BEGIN Given entries
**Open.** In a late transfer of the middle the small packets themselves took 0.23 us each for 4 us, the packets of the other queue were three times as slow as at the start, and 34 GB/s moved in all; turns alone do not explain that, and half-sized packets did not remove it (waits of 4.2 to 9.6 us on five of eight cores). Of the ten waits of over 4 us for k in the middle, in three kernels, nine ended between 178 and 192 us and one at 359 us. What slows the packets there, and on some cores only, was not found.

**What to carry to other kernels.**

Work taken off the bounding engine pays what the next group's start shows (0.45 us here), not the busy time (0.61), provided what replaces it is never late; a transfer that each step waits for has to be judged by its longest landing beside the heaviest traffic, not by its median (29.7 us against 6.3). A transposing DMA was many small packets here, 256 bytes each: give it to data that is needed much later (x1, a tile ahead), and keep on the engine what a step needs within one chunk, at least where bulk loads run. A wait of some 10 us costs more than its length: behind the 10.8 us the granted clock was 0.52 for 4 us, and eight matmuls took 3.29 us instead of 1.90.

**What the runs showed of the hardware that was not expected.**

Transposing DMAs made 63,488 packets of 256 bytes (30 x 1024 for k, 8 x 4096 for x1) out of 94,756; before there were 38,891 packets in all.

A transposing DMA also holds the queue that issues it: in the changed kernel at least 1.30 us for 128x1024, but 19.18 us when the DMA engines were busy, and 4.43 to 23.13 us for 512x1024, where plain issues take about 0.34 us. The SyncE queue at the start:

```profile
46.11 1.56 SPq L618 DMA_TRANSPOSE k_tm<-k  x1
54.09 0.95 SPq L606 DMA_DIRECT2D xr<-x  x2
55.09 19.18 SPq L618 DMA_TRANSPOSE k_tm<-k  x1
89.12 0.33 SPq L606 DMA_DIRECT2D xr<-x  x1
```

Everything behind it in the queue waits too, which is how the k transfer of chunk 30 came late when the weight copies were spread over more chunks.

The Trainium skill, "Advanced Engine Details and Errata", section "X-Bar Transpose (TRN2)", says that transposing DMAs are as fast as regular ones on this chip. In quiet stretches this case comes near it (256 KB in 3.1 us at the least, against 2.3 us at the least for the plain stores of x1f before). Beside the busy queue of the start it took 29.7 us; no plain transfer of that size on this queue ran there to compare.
END Given entries
**Your task:** Produce verbatim the lines starting at the one with "Transposing DMAs made" and ending at the last line of the material, both ends included. Add no other line.

**Reply to the exercise:**
Transposing DMAs made 63,488 packets of 256 bytes (30 x 1024 for k, 8 x 4096 for x1) out of 94,756; before there were 38,891 packets in all.

A transposing DMA also holds the queue that issues it: in the changed kernel at least 1.30 us for 128x1024, but 19.18 us when the DMA engines were busy, and 4.43 to 23.13 us for 512x1024, where plain issues take about 0.34 us. The SyncE queue at the start:

```profile
46.11 1.56 SPq L618 DMA_TRANSPOSE k_tm<-k  x1
54.09 0.95 SPq L606 DMA_DIRECT2D xr<-x  x2
55.09 19.18 SPq L618 DMA_TRANSPOSE k_tm<-k  x1
89.12 0.33 SPq L606 DMA_DIRECT2D xr<-x  x1
```

Everything behind it in the queue waits too, which is how the k transfer of chunk 30 came late when the weight copies were spread over more chunks.

The Trainium skill, "Advanced Engine Details and Errata", section "X-Bar Transpose (TRN2)", says that transposing DMAs are as fast as regular ones on this chip. In quiet stretches this case comes near it (256 KB in 3.1 us at the least, against 2.3 us at the least for the plain stores of x1f before). Beside the busy queue of the start it took 29.7 us; no plain transfer of that size on this queue ran there to compare.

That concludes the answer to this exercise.